After another good round of detoxing this summer, I was slowly coming out into the world and sampling alcohol again. And carbs. One of the first memorable experiences after the successful 21-day detox of no caffeine, alcohol, or grains/bread of any kind (seriously weird how great that feels) involved stopping by a friend's house to sample something that sounded just too good to refuse: freshly-made salsa accompanied by a newly crafted cocktail she had created (infused vodka, cucumber, plus basil for healthy herbal freshness).
That sounded so good it got me out of bed after a nap, which had been required after some light holiday day drinking earlier in the day with the neighbors.
The spread that awaited me was pretty much how I could eat every day. Snacks. But gorgeous ones of textures and colors that I just don't have around my house everyday.

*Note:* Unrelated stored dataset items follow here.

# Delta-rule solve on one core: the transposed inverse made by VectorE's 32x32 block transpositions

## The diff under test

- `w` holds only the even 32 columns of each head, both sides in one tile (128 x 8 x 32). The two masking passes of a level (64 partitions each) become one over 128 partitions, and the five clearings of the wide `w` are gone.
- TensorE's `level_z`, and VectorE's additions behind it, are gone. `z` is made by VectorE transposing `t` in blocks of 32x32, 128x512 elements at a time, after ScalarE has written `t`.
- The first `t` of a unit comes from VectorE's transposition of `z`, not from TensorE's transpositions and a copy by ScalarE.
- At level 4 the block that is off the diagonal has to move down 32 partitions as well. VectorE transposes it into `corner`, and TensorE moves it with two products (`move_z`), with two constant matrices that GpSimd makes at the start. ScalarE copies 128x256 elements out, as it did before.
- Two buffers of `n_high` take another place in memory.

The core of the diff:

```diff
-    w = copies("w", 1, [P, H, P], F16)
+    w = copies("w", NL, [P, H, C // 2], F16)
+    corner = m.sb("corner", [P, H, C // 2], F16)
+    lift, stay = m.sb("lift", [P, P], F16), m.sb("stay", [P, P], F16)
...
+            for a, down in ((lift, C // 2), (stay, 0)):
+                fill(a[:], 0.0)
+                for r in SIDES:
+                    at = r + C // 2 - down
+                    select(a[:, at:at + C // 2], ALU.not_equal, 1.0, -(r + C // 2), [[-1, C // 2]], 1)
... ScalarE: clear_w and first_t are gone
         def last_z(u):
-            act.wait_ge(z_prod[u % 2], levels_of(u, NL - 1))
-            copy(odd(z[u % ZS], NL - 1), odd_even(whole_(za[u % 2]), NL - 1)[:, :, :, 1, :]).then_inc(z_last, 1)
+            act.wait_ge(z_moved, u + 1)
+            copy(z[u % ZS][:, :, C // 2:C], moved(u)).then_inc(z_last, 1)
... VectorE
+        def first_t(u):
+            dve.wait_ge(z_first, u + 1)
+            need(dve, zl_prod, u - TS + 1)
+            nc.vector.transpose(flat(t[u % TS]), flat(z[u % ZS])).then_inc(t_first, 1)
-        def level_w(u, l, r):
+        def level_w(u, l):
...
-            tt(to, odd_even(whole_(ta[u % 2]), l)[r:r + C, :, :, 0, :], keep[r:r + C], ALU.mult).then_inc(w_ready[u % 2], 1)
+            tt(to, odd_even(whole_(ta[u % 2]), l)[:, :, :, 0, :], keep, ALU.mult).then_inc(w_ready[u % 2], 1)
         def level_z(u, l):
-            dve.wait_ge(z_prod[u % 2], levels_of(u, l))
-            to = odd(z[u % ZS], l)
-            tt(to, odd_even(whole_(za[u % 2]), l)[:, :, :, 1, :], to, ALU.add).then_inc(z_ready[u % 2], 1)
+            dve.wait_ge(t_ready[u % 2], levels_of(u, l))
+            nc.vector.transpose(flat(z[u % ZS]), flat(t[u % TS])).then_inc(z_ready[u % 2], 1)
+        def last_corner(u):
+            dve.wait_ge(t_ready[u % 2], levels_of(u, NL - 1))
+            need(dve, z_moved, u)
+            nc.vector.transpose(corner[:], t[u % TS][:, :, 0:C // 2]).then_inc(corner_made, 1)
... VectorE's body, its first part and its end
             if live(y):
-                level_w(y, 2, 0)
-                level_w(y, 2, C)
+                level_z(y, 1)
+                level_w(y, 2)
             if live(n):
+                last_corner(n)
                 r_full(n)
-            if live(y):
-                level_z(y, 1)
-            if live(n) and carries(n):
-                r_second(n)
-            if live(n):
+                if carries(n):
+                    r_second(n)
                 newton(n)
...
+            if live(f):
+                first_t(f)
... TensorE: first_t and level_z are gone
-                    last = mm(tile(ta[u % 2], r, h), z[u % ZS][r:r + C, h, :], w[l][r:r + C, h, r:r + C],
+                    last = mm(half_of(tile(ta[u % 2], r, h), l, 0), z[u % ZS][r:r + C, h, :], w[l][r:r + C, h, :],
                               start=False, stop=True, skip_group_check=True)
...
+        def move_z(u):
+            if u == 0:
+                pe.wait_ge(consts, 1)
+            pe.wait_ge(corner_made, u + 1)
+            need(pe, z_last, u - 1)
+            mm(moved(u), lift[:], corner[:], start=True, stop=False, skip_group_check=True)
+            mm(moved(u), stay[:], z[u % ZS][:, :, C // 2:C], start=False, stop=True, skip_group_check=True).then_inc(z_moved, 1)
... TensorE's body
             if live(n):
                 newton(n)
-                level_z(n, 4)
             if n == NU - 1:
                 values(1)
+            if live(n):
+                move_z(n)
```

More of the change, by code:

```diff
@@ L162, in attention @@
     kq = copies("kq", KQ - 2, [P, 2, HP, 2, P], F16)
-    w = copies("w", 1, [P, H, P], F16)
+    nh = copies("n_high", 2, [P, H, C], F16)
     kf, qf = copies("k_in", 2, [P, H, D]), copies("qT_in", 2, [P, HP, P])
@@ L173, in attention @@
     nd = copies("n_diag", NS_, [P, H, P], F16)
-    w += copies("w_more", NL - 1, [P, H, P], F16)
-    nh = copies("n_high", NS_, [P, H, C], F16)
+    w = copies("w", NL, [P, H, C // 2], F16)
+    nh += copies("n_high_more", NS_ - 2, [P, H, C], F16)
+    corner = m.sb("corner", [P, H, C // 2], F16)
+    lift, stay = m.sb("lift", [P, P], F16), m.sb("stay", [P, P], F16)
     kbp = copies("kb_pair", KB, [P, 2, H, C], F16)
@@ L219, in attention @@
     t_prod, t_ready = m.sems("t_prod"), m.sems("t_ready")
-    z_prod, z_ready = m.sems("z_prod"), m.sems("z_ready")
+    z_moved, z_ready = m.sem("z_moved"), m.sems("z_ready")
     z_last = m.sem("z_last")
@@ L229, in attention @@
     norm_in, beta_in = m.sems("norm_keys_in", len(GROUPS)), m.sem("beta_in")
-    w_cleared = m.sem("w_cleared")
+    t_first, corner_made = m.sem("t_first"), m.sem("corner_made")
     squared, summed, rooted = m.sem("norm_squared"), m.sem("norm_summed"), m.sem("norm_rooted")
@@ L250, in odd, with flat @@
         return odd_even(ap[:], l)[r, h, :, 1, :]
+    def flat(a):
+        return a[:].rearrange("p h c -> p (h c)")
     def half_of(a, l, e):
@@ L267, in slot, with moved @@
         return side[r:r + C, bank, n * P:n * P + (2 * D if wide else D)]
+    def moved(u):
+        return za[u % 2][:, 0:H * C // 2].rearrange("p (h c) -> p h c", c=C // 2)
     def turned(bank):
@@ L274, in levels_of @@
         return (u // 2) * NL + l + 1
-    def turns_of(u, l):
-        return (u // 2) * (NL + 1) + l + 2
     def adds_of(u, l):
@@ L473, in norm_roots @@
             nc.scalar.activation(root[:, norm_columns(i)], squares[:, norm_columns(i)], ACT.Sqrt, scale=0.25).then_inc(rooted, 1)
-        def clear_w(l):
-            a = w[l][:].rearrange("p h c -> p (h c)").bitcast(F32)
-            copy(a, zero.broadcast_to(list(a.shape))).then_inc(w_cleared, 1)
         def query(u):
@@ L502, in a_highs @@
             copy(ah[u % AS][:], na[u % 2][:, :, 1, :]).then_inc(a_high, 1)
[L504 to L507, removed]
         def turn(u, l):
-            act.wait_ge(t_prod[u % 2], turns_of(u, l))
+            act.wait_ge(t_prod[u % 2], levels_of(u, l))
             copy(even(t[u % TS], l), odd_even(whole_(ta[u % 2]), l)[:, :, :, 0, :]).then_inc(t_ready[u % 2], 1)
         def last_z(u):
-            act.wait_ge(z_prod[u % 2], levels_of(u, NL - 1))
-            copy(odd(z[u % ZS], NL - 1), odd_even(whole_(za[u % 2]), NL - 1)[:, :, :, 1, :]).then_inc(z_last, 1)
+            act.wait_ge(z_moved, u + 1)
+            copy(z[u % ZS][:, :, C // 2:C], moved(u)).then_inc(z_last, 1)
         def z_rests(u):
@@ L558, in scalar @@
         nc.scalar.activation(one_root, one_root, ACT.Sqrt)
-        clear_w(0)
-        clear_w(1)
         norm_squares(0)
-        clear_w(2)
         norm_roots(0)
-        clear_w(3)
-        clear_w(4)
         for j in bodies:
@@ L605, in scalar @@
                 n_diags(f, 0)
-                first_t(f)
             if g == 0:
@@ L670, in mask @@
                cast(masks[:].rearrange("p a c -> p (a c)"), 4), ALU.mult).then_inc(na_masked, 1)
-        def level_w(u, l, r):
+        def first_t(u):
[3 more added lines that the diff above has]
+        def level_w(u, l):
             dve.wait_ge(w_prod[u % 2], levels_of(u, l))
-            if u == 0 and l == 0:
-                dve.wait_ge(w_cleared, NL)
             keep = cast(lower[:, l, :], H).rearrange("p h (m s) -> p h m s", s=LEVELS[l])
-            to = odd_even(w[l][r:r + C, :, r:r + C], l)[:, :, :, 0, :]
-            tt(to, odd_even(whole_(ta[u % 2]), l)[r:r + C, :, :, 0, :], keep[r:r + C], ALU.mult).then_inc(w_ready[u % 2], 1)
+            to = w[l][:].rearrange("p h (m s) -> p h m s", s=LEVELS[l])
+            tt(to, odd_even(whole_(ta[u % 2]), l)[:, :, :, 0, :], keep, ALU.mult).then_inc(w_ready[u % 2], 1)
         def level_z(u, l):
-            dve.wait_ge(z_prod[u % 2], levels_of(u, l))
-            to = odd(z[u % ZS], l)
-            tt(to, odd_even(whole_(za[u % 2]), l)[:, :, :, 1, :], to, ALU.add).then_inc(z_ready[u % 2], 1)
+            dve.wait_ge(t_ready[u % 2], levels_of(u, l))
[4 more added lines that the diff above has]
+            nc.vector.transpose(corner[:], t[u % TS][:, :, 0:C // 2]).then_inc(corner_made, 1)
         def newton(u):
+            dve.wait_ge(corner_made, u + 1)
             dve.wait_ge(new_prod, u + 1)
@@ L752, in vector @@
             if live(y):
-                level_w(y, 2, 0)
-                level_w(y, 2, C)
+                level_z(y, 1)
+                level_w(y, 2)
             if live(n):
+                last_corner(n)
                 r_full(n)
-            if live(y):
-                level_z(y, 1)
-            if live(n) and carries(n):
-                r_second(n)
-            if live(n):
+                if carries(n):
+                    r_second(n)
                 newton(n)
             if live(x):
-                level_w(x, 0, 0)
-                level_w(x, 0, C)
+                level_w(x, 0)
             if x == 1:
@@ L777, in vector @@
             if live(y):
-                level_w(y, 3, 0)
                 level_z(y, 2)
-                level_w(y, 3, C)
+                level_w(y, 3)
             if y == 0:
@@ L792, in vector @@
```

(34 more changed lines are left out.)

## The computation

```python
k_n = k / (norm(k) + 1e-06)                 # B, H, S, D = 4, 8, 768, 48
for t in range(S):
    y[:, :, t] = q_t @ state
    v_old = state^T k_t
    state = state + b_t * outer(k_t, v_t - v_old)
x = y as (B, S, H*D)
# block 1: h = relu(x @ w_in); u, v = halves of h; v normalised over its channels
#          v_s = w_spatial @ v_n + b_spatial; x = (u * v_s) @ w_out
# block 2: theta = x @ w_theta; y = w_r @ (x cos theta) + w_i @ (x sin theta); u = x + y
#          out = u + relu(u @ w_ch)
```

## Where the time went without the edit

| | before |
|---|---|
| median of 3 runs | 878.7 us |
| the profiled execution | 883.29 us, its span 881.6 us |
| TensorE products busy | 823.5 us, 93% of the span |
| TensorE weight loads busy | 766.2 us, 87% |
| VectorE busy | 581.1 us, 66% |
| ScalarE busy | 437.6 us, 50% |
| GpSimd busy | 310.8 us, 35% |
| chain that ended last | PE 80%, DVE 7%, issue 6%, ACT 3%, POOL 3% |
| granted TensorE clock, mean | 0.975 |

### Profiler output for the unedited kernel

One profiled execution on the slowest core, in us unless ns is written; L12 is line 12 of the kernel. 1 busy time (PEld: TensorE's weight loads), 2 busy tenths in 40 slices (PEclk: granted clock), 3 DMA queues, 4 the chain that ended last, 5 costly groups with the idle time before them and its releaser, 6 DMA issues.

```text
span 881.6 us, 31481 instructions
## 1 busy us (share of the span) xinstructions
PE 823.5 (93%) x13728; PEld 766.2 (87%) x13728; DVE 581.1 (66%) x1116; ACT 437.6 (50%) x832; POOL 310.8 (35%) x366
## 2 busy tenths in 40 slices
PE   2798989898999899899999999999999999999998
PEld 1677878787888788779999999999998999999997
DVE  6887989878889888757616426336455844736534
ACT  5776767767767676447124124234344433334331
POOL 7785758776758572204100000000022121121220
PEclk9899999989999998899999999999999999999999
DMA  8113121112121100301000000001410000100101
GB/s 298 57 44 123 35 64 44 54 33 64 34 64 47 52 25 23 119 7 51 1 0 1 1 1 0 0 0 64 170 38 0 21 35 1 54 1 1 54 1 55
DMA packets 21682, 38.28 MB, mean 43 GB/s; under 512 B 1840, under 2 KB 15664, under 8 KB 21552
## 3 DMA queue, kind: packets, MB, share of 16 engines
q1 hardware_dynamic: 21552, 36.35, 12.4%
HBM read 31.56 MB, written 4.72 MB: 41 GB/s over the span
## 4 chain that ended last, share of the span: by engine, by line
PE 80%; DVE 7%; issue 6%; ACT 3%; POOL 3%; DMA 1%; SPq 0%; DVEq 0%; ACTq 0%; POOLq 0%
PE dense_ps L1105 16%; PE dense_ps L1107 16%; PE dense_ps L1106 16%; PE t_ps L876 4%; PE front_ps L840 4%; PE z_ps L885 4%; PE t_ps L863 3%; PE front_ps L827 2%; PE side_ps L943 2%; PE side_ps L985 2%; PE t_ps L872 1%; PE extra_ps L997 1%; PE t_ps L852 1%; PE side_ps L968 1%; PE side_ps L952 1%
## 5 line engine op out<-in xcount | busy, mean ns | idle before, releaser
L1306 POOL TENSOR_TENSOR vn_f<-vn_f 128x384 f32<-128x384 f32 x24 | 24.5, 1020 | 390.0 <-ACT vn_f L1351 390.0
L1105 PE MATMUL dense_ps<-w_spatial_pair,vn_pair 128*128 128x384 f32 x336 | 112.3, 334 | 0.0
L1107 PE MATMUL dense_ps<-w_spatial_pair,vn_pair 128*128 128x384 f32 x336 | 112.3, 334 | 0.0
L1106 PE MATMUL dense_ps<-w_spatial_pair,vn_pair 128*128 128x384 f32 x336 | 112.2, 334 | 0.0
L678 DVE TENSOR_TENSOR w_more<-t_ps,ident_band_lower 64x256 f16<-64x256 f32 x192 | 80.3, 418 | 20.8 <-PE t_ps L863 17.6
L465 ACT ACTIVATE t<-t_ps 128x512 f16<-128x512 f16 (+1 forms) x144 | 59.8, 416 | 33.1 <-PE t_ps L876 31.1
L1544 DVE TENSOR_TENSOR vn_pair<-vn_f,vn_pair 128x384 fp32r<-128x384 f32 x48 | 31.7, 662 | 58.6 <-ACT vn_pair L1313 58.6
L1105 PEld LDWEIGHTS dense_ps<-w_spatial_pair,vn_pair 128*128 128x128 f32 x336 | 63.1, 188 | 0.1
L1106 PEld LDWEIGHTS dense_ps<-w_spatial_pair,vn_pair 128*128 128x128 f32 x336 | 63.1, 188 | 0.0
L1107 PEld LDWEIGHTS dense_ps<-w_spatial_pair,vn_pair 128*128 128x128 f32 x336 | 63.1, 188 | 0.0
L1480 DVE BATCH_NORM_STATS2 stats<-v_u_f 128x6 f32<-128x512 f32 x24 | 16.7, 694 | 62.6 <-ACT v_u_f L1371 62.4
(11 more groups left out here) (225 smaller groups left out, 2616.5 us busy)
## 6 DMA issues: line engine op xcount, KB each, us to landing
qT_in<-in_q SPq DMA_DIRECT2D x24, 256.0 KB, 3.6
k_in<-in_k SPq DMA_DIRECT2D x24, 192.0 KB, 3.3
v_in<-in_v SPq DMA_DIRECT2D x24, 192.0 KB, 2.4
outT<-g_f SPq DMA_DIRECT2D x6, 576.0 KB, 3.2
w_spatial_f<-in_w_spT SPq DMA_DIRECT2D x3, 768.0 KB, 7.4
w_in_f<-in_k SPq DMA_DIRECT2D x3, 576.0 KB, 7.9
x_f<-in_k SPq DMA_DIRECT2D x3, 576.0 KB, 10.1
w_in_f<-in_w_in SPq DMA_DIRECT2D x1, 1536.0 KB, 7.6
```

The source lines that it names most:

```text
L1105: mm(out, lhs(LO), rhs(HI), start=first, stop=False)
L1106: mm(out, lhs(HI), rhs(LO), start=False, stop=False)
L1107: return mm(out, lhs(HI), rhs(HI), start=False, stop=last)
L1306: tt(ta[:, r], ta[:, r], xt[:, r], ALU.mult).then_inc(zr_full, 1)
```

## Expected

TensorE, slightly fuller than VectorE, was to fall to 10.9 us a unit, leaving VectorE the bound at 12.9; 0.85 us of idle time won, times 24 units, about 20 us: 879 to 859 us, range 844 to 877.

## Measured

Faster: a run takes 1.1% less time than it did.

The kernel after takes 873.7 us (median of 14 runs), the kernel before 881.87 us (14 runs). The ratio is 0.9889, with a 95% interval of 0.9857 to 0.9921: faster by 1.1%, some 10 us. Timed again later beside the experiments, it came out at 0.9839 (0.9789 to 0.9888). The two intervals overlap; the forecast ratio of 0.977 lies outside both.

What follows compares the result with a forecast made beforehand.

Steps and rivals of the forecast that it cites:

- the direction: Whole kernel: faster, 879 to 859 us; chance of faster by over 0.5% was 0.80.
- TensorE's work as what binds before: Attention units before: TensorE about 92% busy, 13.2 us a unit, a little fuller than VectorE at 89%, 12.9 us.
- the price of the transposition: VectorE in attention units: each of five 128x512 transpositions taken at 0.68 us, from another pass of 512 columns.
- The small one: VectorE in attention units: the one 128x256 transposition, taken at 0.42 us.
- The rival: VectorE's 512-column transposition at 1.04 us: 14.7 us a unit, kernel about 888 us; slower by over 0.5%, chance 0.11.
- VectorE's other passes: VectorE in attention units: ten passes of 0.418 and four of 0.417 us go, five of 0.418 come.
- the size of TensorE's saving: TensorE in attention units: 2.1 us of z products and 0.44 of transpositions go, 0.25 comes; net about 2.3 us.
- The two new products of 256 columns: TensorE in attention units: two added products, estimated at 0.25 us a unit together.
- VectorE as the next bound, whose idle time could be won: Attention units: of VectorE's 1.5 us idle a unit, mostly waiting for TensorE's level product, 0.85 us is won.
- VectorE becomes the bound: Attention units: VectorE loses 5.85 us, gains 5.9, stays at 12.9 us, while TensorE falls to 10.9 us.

Not only was there salsa mexicana (upper right), but also a bowl of peanuts and pumpkin seeds fried with garlic and chiles de árbol (bottom left). I went to town on the peanuts and pumpkin seed combo pretty quickly.
And then there was that cocktail.
On my arrival she was in prep phase: chopping the lovely multi-colored tomatoes into the salsa, and then effortlessly but patiently chopping the onions into perfect tiny little squares. Someone was sent to the store for more chips. "Really...I did not mean to be such a bother...." as I eyed the bowl overflowing with big beautiful colors and could not wait to dig in.
I then exclaimed, as the bowl filled up with all that color: "Check that out. All the colors of the Mexican flag!" I am surprised she did not disown me as a friend right then (I have a masters in Latin American Studies after all). Right, she says: thus the name "Salsa Mexicana."
It was spicy. Really spicy. And I could not get enough of it.
All too soon, or maybe just in the nick of time, there was nothing left.
I did not feel too badly that my 21-day purification cleanse of no bread ended with a few chips. The chips were just the vehicle for scooping all that up.
I tried the same concoction chez moi a few days later. Disaster. None of that tangy fresh addictive spiciness. My problem, I would find out from the expert, was that I used some lame jalapenos. I should have used serranos. And I probably should have paid closer attention to getting the salt and lime juice proportions right. The recipe is easy. It is the execution of chopping just right, and adding everything in the right proportions, that can be tricky for the newbie. This is all you need after all:
tomatoes
serrano peppers
onions
cilantro
freshly-squeezed lime juice
salt
When I finally tried it again, victory was mine. And I had some pretty painful burning on the left hand from the serrano-chopping to prove it. (Be very careful with the serranos. Soaking the left hand in milk worked pretty well to cool the burn. And another reader recommended yogurt.)
Peanuts and pumpkin seeds fried in garlic with chiles ... for the next dinner party.